--- About this task ---
In the listing below, how many lines include "more"? Give the number and no other text.

##########

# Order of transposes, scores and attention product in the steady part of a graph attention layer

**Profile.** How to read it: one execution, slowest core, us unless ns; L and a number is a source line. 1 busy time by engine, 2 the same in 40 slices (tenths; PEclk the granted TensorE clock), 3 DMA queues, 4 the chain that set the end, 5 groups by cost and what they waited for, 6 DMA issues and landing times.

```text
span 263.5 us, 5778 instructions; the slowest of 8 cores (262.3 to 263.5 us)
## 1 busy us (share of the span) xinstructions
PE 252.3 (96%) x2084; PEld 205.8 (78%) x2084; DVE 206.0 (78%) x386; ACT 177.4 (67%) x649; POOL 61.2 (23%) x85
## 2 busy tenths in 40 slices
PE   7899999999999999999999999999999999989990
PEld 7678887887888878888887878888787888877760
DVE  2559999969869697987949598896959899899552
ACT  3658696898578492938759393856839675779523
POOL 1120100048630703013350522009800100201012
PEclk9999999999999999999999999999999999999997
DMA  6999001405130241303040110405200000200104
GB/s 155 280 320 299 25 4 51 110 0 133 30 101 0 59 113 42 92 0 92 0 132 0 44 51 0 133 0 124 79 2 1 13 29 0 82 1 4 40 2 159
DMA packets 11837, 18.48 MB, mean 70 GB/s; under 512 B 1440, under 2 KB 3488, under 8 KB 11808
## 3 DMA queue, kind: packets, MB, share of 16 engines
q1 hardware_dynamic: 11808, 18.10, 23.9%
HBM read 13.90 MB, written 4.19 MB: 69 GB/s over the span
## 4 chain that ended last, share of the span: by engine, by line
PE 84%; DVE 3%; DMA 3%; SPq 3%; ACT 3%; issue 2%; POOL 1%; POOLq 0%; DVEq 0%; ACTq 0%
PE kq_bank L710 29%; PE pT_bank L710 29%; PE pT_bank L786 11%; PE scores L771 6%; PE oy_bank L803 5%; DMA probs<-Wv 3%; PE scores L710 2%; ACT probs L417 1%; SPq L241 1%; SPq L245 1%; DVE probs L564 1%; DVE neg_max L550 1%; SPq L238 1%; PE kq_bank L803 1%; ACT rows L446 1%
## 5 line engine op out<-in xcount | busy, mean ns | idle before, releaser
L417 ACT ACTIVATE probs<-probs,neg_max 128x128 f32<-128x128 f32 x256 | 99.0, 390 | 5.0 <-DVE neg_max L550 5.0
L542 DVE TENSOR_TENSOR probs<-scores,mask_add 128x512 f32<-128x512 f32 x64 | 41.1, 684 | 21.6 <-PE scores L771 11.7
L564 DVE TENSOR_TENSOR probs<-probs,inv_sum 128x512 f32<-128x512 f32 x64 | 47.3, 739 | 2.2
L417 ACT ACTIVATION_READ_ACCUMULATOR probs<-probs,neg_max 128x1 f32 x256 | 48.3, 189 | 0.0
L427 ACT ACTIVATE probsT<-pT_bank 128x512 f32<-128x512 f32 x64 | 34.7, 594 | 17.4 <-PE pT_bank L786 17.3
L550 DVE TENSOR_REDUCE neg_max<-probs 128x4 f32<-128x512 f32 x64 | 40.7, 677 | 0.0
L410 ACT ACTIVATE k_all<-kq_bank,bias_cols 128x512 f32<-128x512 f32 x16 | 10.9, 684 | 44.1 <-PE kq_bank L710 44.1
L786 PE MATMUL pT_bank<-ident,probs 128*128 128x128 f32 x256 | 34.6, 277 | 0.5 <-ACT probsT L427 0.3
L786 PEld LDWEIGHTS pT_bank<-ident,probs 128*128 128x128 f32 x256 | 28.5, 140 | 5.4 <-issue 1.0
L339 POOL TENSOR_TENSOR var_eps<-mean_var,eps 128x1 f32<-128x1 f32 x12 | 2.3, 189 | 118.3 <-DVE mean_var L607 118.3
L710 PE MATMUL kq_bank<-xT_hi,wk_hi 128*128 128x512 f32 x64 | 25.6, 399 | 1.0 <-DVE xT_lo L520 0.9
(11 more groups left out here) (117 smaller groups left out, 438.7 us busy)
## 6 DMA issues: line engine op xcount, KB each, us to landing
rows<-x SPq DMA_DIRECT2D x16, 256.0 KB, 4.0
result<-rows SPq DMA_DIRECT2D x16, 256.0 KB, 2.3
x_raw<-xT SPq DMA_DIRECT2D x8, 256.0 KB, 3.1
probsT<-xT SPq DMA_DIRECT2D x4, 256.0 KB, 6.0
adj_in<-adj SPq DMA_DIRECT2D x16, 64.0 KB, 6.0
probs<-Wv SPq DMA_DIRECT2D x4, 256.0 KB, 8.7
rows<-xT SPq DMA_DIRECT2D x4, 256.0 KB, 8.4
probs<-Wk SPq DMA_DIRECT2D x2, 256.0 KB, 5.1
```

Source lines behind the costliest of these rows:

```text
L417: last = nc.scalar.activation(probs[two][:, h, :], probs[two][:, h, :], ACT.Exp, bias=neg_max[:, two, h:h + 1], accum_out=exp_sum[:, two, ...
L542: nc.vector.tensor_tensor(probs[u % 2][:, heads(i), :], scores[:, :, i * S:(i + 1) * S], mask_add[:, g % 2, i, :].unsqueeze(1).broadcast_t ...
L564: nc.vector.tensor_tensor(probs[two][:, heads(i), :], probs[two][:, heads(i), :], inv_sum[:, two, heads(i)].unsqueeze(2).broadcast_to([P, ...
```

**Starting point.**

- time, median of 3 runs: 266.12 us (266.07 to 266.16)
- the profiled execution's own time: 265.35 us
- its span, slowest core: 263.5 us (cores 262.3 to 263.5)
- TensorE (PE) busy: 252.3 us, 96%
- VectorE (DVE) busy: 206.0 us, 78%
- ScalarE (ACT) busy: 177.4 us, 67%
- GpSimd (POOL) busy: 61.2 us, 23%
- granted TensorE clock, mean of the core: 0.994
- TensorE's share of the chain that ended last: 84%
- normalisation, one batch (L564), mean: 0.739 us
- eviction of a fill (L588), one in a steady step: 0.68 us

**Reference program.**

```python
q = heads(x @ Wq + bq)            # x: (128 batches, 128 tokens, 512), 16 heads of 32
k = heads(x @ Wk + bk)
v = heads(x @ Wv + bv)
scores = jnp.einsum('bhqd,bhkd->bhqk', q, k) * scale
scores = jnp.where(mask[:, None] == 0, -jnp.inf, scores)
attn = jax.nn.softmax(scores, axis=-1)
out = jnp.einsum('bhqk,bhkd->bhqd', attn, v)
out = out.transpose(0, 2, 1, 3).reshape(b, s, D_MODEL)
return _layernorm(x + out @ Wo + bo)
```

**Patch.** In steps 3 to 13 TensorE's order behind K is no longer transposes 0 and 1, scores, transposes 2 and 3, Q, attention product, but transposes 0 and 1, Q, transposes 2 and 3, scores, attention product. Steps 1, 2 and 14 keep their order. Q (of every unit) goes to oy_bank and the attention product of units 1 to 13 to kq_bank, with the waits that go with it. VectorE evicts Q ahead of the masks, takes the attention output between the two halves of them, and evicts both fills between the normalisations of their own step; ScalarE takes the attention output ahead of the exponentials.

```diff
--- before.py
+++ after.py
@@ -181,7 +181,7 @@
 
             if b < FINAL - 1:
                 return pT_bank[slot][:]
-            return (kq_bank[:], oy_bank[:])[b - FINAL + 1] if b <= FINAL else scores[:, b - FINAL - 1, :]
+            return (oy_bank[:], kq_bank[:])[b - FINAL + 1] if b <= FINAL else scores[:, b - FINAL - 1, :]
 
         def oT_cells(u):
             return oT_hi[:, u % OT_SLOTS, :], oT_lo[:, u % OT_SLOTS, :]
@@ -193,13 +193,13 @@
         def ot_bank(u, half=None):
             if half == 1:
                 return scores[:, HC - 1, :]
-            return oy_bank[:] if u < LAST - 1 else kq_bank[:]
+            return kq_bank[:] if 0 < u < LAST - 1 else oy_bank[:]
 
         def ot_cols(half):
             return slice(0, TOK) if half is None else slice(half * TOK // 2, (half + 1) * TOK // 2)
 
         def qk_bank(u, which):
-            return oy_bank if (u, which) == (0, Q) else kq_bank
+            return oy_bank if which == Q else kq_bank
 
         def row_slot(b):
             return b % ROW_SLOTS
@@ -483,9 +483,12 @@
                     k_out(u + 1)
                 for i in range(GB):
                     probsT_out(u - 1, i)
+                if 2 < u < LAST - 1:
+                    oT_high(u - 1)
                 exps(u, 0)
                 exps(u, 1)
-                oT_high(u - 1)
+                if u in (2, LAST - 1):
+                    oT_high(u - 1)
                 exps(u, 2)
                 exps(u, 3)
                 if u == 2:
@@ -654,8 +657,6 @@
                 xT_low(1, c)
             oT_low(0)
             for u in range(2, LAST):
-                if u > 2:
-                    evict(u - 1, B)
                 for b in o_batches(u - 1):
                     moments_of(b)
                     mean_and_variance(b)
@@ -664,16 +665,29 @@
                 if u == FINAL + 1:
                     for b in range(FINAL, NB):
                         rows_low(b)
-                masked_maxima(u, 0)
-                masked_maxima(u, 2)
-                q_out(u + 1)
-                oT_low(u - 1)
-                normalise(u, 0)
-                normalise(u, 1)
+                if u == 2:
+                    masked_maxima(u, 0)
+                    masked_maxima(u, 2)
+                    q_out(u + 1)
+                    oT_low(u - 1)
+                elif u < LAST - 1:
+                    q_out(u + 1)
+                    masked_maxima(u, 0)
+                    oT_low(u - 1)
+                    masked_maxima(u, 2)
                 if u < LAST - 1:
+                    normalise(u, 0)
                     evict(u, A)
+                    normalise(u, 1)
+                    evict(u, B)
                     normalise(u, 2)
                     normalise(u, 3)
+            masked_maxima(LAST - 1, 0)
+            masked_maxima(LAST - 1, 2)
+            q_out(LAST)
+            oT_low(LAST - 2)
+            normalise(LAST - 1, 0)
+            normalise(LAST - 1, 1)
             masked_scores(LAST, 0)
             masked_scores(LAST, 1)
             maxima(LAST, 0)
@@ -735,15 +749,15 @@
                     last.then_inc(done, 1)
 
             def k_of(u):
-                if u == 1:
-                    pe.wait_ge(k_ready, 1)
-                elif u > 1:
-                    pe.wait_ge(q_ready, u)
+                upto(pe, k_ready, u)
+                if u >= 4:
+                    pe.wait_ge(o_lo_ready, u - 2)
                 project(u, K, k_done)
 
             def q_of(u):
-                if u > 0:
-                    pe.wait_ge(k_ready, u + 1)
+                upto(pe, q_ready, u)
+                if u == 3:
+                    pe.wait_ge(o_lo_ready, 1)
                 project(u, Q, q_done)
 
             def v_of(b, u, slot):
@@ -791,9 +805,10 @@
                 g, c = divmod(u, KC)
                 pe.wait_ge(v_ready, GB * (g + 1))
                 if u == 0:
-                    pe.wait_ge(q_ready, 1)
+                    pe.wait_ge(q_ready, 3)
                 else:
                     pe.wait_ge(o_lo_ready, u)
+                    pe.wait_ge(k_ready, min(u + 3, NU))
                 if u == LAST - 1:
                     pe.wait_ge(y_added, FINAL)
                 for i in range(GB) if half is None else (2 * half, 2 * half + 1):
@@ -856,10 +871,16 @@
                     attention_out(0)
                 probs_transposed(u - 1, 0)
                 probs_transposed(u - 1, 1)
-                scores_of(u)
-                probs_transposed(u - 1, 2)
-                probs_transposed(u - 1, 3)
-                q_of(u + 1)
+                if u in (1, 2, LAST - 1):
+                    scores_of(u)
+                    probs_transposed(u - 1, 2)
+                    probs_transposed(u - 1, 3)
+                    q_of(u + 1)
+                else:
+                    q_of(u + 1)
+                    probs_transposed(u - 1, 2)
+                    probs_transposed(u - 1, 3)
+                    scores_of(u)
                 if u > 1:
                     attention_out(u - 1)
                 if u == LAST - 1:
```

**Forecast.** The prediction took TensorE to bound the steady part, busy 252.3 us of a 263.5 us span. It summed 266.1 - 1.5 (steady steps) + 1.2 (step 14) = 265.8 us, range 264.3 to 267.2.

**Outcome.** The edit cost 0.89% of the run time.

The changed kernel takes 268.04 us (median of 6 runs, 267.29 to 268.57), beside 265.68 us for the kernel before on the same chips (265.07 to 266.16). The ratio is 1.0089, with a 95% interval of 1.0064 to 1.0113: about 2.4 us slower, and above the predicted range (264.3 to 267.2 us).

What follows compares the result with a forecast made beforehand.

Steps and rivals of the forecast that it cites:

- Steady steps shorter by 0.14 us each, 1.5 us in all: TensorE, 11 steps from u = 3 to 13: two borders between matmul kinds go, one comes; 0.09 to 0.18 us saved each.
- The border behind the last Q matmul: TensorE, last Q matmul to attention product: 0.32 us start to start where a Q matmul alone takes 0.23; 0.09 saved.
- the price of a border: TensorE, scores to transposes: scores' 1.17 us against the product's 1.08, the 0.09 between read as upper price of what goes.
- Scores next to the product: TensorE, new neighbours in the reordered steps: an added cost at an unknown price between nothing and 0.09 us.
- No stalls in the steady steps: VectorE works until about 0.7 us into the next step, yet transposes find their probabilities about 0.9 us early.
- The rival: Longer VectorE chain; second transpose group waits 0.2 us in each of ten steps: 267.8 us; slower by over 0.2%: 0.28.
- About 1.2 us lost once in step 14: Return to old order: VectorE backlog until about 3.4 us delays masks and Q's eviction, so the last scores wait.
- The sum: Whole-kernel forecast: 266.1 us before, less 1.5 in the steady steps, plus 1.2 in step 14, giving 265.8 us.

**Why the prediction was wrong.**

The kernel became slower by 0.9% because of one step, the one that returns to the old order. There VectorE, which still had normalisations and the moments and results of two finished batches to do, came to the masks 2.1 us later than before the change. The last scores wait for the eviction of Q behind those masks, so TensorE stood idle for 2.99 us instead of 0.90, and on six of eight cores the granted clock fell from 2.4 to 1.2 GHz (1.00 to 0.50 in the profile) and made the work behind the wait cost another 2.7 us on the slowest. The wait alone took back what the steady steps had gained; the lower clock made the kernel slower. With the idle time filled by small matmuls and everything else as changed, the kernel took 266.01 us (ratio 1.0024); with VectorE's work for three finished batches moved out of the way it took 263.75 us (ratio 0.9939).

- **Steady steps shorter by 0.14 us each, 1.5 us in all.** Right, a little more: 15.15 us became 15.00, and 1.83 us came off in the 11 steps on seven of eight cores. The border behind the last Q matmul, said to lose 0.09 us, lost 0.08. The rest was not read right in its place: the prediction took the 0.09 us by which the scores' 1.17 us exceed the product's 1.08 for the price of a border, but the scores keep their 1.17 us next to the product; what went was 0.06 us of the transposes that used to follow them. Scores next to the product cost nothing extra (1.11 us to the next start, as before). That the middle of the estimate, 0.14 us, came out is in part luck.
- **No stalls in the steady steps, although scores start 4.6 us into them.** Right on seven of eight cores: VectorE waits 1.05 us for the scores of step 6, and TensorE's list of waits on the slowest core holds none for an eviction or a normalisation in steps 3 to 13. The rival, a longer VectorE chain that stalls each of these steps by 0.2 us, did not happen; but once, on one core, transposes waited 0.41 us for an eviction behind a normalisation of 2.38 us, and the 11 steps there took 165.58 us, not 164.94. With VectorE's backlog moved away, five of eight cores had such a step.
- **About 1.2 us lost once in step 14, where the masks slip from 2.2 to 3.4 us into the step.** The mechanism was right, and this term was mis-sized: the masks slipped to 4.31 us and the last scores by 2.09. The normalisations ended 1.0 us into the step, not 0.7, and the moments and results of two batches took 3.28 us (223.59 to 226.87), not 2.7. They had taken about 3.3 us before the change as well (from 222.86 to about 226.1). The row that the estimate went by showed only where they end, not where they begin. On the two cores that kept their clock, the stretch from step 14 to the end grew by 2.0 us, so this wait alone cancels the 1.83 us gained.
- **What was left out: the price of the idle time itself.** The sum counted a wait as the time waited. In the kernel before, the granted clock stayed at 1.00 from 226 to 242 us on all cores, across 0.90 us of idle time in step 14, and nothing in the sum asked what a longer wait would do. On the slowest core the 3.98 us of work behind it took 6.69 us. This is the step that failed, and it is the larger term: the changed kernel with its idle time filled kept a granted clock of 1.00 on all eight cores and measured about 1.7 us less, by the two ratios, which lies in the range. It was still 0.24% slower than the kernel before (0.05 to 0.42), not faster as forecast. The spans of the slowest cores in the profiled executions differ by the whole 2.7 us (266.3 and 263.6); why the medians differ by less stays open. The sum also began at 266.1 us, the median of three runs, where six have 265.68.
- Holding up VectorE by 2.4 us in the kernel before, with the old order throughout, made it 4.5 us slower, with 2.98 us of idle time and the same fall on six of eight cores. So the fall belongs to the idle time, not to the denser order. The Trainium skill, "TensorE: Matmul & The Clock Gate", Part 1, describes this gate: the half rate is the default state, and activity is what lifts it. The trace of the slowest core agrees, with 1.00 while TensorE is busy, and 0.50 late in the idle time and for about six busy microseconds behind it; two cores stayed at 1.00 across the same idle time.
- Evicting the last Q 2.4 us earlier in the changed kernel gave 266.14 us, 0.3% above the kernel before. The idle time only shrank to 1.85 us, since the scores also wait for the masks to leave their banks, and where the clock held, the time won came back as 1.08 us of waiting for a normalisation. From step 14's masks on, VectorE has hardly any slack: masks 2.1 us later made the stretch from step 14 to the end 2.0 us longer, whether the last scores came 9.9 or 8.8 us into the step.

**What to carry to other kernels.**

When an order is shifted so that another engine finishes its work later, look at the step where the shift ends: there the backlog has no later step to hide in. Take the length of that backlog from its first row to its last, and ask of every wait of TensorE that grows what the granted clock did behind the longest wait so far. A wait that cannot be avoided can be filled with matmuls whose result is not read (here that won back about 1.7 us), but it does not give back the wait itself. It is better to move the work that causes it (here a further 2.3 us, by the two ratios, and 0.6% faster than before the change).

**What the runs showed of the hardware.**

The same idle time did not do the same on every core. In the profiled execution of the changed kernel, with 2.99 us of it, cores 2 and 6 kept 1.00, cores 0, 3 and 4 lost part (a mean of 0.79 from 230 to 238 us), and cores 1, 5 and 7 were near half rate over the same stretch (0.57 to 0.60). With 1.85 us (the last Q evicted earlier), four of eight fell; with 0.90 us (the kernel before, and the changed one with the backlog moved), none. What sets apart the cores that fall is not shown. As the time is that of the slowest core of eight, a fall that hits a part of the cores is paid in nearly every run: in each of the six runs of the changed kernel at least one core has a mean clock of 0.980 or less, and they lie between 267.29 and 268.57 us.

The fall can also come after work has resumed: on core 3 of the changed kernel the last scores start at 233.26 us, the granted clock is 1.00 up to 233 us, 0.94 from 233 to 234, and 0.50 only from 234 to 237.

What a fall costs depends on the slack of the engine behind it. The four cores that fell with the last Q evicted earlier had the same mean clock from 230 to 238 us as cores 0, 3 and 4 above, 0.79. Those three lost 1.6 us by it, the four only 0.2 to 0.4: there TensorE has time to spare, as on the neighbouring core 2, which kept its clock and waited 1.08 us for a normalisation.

##########

--- Completed task ---
2